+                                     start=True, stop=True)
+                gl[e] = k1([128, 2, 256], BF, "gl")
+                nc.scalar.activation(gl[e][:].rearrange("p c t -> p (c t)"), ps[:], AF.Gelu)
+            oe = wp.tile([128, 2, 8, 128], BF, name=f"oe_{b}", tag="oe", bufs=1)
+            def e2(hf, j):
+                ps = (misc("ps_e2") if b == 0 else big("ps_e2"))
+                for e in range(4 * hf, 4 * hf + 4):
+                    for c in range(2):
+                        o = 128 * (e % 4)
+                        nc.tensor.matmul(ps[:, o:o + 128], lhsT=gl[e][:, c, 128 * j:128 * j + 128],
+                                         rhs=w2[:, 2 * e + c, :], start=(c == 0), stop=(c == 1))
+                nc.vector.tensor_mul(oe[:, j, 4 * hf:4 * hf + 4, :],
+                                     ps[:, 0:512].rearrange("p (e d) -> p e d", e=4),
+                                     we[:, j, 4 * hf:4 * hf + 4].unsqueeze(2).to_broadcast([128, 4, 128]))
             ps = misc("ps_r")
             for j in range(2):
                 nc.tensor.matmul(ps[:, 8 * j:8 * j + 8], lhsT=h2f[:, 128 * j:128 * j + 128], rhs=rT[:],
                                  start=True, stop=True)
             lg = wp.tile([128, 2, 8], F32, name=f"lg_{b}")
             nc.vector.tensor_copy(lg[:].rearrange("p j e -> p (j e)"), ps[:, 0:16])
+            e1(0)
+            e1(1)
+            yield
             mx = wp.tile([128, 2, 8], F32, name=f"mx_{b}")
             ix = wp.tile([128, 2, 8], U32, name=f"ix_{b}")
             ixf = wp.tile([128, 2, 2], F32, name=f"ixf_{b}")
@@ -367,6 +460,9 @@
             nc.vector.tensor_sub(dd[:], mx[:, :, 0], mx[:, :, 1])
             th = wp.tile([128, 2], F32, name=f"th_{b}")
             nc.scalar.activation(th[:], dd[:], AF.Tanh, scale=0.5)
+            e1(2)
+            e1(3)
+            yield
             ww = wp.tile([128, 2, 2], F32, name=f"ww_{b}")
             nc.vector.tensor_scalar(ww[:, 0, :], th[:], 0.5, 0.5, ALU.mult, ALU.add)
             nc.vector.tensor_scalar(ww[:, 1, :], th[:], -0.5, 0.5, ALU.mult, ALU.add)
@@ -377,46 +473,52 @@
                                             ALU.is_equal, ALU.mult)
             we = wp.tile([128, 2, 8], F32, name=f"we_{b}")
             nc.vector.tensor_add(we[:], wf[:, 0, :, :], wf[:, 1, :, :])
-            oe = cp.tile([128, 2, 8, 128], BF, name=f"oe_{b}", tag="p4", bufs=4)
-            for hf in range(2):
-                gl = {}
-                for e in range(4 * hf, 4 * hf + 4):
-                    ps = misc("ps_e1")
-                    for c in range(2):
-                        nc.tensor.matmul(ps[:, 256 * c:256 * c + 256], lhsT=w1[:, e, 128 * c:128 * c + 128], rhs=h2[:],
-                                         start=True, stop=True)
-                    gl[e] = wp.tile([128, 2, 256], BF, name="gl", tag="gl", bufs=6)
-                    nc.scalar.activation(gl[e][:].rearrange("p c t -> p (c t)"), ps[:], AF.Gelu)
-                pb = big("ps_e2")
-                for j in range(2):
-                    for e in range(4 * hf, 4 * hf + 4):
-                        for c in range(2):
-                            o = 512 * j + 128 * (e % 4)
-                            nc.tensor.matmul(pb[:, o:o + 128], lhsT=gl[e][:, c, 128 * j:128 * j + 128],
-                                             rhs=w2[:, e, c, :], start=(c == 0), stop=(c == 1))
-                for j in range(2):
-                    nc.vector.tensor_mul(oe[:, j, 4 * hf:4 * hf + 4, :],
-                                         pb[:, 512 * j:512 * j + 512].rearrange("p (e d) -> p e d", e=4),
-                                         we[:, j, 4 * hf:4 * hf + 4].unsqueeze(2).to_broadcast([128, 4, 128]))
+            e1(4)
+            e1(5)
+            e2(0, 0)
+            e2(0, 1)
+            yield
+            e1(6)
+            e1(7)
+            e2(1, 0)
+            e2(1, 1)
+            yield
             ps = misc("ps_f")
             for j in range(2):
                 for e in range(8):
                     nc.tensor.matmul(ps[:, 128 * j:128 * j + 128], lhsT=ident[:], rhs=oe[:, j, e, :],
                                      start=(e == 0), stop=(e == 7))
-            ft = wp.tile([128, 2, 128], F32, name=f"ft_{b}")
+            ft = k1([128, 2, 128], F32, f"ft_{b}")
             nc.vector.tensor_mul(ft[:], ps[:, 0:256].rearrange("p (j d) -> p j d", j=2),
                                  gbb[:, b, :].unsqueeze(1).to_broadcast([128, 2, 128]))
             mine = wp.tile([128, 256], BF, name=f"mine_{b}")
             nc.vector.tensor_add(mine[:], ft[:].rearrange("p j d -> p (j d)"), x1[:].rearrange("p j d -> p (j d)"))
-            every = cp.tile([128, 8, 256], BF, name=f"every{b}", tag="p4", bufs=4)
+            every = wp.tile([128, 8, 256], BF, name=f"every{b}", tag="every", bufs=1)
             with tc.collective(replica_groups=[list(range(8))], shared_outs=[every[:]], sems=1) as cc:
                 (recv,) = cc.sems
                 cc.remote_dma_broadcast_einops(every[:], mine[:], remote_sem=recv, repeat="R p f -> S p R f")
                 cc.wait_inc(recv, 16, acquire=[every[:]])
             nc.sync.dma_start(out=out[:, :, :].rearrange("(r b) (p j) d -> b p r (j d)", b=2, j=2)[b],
════════════════
> **PROBLEM DETAILS**:
For each line of the material that includes the word "mine", make a copy.

> **OUTPUT FOR THIS EXERCISE**:
             mine = wp.tile([128, 256], BF, name=f"mine_{b}")
             nc.vector.tensor_add(mine[:], ft[:].rearrange("p j d -> p (j d)"), x1[:].rearrange("p j d -> p (j d)"))
                 cc.remote_dma_broadcast_einops(every[:], mine[:], remote_sem=recv, repeat="R p f -> S p R f")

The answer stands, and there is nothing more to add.